Flying simulated Shuttle landing profiles with the DFBW F-8, the pilots gathered extremely valuable data that supported the Shuttle program in establishing sampling rates and control law execution limits. The DFBW F-8 flight control software had been modified to enable the pilot to vary transport delay times to evaluate their effect on control response. Transport delay is the elapsed time between pilot movement of his cockpit control and the actual movement of the flight control surfaces. It is a function of several factors, including the time needed to do analog-to-digital conversion, the time required to execute the appropriate flight control law, length of the electrical wires to the actuators, and the lag in response of the hydraulic system. If transport delay is too long, the pilot may direct additional control surface movement while his initial commands are in the process of being executed by the flight control system. This can result in overcontrol. Subsequent attempts to correct the overshoot can lead to a series of alternating overshoots or oscillations that are commonly referred to as a PIO. The range of transport delay times within which the Shuttle would be unlikely to encounter a PIO was determined using the DFBW F-8, enabling Dryden to develop a PIO suppression filter for the Shuttle. The PIO suppression filter was
successfully evaluated in the F-8, installed in the Shuttle prior to its first mission into space, and proved to effectively eliminate the PIO issue.[1163]

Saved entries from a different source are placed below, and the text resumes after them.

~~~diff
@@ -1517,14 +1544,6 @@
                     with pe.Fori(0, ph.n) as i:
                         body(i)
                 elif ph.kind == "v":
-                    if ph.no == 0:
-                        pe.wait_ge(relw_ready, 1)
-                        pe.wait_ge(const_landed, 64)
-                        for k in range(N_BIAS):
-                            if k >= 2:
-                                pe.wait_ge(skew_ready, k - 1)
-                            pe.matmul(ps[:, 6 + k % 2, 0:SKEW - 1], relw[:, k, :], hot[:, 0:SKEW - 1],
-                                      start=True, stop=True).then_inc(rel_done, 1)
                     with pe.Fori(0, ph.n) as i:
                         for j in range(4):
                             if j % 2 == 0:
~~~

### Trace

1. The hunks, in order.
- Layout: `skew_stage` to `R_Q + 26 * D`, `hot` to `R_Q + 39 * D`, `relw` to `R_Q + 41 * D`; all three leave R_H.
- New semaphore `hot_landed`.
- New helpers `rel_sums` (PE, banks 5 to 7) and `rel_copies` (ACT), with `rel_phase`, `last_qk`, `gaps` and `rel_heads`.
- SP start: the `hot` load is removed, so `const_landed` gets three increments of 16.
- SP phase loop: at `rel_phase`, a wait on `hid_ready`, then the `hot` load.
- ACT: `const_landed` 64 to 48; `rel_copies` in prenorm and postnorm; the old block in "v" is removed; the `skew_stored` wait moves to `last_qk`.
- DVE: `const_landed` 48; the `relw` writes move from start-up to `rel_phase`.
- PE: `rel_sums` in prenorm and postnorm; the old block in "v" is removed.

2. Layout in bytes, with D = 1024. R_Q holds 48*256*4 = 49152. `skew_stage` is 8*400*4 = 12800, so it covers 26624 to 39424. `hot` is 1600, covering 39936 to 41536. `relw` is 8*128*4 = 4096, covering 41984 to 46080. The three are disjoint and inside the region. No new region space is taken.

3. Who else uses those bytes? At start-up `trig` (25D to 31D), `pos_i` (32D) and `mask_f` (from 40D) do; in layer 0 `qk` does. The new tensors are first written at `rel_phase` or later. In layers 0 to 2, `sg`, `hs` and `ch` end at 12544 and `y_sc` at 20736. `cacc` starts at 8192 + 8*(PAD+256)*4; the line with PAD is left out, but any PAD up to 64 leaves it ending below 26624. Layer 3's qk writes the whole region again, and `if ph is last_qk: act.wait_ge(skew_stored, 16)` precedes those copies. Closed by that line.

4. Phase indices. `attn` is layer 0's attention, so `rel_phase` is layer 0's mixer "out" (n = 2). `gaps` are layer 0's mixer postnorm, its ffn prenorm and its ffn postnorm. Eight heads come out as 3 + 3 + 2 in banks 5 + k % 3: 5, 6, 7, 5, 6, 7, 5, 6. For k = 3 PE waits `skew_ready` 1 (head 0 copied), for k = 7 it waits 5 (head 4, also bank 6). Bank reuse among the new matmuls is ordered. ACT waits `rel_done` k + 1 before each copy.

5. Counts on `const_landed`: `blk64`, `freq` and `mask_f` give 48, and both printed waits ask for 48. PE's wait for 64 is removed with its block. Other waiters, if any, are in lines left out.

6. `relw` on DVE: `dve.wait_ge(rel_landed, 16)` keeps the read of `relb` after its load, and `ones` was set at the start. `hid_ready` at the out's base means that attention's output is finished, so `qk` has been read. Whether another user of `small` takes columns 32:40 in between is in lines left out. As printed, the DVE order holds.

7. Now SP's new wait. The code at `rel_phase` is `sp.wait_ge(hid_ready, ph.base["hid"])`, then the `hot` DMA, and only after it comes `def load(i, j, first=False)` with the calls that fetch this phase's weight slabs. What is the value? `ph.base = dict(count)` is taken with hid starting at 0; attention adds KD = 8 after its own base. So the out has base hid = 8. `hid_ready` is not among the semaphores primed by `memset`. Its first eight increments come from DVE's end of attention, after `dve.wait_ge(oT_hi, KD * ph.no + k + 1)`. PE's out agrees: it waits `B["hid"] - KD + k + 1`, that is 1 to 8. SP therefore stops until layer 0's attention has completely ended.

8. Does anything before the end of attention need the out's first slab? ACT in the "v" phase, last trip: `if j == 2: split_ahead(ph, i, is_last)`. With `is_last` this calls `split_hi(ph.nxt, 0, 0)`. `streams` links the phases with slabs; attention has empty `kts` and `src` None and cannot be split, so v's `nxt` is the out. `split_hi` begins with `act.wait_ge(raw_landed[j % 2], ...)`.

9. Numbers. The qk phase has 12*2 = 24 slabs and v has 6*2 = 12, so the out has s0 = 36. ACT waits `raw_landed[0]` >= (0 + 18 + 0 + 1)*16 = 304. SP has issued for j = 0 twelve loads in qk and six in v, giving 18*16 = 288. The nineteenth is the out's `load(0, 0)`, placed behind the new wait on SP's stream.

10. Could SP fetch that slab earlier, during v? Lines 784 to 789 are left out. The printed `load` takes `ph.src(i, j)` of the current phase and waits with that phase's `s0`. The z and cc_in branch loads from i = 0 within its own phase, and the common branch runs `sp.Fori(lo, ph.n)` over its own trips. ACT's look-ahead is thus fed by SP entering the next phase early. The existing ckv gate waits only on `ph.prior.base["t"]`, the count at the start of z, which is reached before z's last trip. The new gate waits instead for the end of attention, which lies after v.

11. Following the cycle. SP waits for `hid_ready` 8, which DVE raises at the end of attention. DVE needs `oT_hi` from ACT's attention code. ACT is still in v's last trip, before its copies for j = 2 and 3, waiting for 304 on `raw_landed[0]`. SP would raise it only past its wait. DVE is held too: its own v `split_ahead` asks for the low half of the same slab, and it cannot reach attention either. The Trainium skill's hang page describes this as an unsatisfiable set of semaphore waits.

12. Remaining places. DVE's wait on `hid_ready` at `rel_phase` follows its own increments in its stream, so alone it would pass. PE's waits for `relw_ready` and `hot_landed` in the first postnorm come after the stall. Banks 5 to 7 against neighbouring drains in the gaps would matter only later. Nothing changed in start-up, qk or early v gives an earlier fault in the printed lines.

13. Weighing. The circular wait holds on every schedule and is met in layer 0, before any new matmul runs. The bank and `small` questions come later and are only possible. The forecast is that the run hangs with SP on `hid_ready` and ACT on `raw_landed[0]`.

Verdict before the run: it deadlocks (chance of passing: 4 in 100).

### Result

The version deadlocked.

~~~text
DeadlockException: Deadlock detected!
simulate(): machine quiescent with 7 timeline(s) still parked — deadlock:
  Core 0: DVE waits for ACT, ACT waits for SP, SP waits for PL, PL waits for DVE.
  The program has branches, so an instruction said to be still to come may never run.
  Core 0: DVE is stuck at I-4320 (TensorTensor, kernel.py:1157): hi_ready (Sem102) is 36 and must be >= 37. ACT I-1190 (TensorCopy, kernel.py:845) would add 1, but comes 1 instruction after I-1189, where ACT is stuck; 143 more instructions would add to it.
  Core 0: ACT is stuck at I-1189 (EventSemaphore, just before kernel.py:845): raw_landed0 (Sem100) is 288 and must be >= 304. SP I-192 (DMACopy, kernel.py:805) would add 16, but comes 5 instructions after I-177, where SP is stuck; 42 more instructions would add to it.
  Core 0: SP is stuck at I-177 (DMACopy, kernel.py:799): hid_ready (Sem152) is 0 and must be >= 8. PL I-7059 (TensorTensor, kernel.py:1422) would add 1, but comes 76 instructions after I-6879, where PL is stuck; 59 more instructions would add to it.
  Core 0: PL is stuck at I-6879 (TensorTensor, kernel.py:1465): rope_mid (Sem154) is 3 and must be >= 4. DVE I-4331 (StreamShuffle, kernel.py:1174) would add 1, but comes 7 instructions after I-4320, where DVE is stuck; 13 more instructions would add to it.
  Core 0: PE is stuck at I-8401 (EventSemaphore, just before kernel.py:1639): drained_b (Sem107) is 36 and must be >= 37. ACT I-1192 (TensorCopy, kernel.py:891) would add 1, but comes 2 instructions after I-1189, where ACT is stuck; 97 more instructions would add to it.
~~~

During Phase II, 169 flights were accomplished with several other test pilots joining the program, including Stephen D. Ishmael, Rogers Smith, and Edward Schneider. In addition to its previously noted accomplishments, the DFBW F-8 successfully evaluated adaptive control law approaches that would later become standard in many FBW aircraft. It was used in the Optimum Trajectory Research Experiment (OPTRE). This involved testing data uplink and downlink between the F-8 and a computer in the then-new Remotely Piloted Vehicle Facility. This experiment demonstrated that an aircraft equipped with a digital flight control system could be flown using control laws that were operating in ground-based digital computers. The F-8 conducted the first in-flight evaluations of an automatic angle-of-attack limiter and maneuvering flaps. These features are now commonly used on nearly all military and commercial aircraft with fly-by-wire flight controls. The DFBW F-8 also successfully tested an approach that used a backup software system known as the Resident Backup System (REBUS) to survive potential software faults that could cause all three primary flight control system computers to fail. The REBUS concept was later used in other experimental aircraft, as well as in production fly-by-wire flight control systems. The final flight-test effort of the DFBW program involved the development of a methodology called analytical redundancy management. In this concept, dynamic and kinematic relationships between dissimilar sensors and measurements were used to detect and isolate sensor failures.[1164]